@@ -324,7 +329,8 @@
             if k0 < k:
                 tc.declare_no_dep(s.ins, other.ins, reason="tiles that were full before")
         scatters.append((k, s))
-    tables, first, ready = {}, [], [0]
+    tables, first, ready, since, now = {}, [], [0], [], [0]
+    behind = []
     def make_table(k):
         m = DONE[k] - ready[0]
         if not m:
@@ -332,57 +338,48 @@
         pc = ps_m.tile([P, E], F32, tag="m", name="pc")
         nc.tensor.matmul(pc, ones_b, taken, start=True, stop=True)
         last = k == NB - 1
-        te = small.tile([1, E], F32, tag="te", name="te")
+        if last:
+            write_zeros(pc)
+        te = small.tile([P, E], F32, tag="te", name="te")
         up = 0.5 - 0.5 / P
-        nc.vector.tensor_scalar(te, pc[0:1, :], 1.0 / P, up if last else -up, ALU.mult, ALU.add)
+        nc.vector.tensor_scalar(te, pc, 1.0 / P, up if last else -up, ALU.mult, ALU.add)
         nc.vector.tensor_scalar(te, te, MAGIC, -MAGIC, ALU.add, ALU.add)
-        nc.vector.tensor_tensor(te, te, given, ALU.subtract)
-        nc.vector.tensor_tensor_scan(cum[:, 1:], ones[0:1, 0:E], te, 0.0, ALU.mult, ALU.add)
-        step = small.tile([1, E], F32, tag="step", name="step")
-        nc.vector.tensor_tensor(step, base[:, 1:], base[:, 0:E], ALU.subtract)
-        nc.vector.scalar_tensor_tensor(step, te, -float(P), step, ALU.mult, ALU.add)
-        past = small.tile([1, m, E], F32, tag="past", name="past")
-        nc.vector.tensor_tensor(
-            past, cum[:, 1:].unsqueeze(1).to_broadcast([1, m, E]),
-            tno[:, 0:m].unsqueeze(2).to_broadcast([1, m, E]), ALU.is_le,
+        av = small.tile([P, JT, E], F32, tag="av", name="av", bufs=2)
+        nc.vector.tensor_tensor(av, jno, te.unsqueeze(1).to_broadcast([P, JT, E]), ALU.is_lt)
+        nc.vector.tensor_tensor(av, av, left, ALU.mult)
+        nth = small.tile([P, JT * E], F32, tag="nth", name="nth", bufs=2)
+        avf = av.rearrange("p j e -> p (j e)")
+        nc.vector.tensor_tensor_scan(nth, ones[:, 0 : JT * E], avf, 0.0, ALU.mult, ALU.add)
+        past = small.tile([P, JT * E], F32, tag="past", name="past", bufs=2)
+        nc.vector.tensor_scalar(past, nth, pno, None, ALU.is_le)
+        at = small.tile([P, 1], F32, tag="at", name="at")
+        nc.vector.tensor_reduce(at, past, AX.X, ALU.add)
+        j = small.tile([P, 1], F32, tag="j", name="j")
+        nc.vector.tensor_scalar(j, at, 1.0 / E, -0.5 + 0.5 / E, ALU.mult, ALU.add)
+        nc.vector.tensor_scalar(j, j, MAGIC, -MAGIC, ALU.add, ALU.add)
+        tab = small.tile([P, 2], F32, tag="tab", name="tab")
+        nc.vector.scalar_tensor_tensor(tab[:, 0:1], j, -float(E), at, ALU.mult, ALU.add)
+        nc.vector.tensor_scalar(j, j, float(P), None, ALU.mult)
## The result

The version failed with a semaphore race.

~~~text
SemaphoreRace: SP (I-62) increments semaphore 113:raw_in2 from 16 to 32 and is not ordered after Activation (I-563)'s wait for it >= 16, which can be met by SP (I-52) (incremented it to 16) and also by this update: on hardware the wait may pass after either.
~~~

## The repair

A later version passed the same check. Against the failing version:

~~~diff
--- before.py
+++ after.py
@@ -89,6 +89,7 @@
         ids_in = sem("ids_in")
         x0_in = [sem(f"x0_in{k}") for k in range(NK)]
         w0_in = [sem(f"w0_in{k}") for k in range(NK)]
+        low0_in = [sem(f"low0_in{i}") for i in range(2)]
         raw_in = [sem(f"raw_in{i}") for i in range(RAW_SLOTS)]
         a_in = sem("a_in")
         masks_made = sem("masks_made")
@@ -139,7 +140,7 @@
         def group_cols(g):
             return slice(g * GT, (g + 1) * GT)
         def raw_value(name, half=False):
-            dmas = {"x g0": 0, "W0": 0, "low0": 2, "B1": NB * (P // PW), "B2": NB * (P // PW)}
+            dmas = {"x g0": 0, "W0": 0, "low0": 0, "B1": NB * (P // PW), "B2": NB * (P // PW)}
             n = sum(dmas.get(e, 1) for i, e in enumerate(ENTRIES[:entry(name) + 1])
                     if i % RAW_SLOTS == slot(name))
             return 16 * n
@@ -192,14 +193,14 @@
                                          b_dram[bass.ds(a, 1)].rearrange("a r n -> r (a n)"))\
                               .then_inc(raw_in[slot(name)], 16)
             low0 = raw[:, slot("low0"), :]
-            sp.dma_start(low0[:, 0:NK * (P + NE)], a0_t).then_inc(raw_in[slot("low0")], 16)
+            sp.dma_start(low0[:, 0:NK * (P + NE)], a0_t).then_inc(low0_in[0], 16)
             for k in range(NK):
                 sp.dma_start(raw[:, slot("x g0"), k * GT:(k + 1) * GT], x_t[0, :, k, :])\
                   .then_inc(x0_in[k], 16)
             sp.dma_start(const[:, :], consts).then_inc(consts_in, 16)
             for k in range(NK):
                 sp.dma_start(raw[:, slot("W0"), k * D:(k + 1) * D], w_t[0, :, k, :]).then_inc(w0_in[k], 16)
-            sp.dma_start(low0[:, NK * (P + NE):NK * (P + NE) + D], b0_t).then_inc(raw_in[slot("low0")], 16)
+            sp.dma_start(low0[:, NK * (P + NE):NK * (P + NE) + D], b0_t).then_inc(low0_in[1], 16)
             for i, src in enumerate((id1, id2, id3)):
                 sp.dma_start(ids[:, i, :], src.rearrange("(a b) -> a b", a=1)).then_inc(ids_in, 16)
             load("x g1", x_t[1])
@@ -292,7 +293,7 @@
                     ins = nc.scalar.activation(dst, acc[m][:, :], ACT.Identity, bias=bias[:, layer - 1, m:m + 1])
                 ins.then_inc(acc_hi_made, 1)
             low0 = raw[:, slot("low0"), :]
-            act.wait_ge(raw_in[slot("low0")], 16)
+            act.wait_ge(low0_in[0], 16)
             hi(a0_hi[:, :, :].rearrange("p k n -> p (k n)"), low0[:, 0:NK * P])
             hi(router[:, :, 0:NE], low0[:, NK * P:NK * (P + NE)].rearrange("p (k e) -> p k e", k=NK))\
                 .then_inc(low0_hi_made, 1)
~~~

■ ■ ■ ■ ■ ■ ■

* [What to do]: In the data above, find the line that contains "A later version" and the line that contains "-292,7 +293,7 @@". Repeat exactly those lines and every line between them, and only those.

* [Exercise answer]:
A later version passed the same check. Against the failing version:

~~~diff
--- before.py
+++ after.py
@@ -89,6 +89,7 @@
         ids_in = sem("ids_in")
         x0_in = [sem(f"x0_in{k}") for k in range(NK)]
         w0_in = [sem(f"w0_in{k}") for k in range(NK)]
+        low0_in = [sem(f"low0_in{i}") for i in range(2)]
         raw_in = [sem(f"raw_in{i}") for i in range(RAW_SLOTS)]
         a_in = sem("a_in")
         masks_made = sem("masks_made")
@@ -139,7 +140,7 @@
         def group_cols(g):
             return slice(g * GT, (g + 1) * GT)
         def raw_value(name, half=False):
-            dmas = {"x g0": 0, "W0": 0, "low0": 2, "B1": NB * (P // PW), "B2": NB * (P // PW)}
+            dmas = {"x g0": 0, "W0": 0, "low0": 0, "B1": NB * (P // PW), "B2": NB * (P // PW)}
             n = sum(dmas.get(e, 1) for i, e in enumerate(ENTRIES[:entry(name) + 1])
                     if i % RAW_SLOTS == slot(name))
             return 16 * n
@@ -192,14 +193,14 @@
                                          b_dram[bass.ds(a, 1)].rearrange("a r n -> r (a n)"))\
                               .then_inc(raw_in[slot(name)], 16)
             low0 = raw[:, slot("low0"), :]
-            sp.dma_start(low0[:, 0:NK * (P + NE)], a0_t).then_inc(raw_in[slot("low0")], 16)
+            sp.dma_start(low0[:, 0:NK * (P + NE)], a0_t).then_inc(low0_in[0], 16)
             for k in range(NK):
                 sp.dma_start(raw[:, slot("x g0"), k * GT:(k + 1) * GT], x_t[0, :, k, :])\
                   .then_inc(x0_in[k], 16)
             sp.dma_start(const[:, :], consts).then_inc(consts_in, 16)
             for k in range(NK):
                 sp.dma_start(raw[:, slot("W0"), k * D:(k + 1) * D], w_t[0, :, k, :]).then_inc(w0_in[k], 16)
-            sp.dma_start(low0[:, NK * (P + NE):NK * (P + NE) + D], b0_t).then_inc(raw_in[slot("low0")], 16)
+            sp.dma_start(low0[:, NK * (P + NE):NK * (P + NE) + D], b0_t).then_inc(low0_in[1], 16)
             for i, src in enumerate((id1, id2, id3)):
                 sp.dma_start(ids[:, i, :], src.rearrange("(a b) -> a b", a=1)).then_inc(ids_in, 16)
             load("x g1", x_t[1])
@@ -292,7 +293,7 @@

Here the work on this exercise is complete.